* **Task description**: Begin with the first line of the entries below and reproduce each line exactly, ending with the line that holds "-35,37 +34,25 @@".

* **Provided material**:
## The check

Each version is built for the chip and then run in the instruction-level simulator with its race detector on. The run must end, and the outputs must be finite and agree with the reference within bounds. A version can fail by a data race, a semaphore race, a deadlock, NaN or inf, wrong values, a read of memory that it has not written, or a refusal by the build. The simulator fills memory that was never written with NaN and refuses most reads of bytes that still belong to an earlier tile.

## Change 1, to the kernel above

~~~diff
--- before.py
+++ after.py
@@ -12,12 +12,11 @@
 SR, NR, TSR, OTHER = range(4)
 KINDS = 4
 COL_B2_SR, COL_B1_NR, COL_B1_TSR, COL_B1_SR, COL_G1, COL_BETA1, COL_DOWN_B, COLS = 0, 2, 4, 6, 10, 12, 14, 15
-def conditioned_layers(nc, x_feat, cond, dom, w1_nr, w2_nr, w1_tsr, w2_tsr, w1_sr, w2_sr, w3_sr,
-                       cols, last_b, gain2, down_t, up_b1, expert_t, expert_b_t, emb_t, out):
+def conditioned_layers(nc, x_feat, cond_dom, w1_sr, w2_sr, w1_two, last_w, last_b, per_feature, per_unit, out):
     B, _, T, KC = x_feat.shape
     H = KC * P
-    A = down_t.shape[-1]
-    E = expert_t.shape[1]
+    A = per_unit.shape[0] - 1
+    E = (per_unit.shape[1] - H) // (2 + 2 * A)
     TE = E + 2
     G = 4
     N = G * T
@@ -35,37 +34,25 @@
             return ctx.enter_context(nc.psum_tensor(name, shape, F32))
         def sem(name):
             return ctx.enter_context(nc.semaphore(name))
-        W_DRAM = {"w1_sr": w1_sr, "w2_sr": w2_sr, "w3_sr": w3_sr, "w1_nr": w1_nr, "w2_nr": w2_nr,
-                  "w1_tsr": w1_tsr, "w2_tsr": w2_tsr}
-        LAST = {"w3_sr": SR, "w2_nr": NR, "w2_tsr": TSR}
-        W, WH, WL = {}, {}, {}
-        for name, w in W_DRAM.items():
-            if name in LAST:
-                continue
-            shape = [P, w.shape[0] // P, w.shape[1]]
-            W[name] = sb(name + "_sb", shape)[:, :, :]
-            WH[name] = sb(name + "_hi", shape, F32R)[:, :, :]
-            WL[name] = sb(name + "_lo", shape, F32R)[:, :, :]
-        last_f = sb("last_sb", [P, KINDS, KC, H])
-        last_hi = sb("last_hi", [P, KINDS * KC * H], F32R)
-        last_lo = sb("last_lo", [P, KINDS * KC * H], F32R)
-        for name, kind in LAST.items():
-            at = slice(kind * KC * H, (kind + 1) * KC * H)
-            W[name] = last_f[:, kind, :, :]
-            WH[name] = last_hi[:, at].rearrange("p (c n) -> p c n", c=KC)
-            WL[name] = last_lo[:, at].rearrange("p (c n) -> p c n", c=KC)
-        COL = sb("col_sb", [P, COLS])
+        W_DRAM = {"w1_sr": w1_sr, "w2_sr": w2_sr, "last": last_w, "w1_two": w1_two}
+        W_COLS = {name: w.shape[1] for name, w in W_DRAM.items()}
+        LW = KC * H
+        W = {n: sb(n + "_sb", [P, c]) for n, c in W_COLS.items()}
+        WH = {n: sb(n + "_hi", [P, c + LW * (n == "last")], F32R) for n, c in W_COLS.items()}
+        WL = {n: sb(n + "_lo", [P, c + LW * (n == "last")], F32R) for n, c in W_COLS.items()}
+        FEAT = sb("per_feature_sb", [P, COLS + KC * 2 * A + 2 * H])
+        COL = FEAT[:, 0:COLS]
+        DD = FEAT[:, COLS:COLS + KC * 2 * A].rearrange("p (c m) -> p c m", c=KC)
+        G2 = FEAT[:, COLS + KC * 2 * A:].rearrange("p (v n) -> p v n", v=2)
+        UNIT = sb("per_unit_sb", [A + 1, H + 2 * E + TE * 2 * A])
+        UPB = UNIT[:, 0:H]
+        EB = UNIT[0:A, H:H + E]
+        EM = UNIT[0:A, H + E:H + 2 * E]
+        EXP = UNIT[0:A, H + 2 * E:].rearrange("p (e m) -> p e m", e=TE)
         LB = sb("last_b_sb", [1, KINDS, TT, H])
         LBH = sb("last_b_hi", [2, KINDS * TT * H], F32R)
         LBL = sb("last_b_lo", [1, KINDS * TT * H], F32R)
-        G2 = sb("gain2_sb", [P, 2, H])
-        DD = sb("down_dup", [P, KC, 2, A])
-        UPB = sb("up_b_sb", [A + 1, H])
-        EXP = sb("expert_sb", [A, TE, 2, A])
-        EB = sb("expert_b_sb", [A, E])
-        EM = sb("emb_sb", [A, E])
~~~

* **Result of this task**:
## The check

Each version is built for the chip and then run in the instruction-level simulator with its race detector on. The run must end, and the outputs must be finite and agree with the reference within bounds. A version can fail by a data race, a semaphore race, a deadlock, NaN or inf, wrong values, a read of memory that it has not written, or a refusal by the build. The simulator fills memory that was never written with NaN and refuses most reads of bytes that still belong to an earlier tile.

## Change 1, to the kernel above

~~~diff
--- before.py
+++ after.py
@@ -12,12 +12,11 @@
 SR, NR, TSR, OTHER = range(4)
 KINDS = 4
 COL_B2_SR, COL_B1_NR, COL_B1_TSR, COL_B1_SR, COL_G1, COL_BETA1, COL_DOWN_B, COLS = 0, 2, 4, 6, 10, 12, 14, 15
-def conditioned_layers(nc, x_feat, cond, dom, w1_nr, w2_nr, w1_tsr, w2_tsr, w1_sr, w2_sr, w3_sr,
-                       cols, last_b, gain2, down_t, up_b1, expert_t, expert_b_t, emb_t, out):
+def conditioned_layers(nc, x_feat, cond_dom, w1_sr, w2_sr, w1_two, last_w, last_b, per_feature, per_unit, out):
     B, _, T, KC = x_feat.shape
     H = KC * P
-    A = down_t.shape[-1]
-    E = expert_t.shape[1]
+    A = per_unit.shape[0] - 1
+    E = (per_unit.shape[1] - H) // (2 + 2 * A)
     TE = E + 2
     G = 4
     N = G * T
@@ -35,37 +34,25 @@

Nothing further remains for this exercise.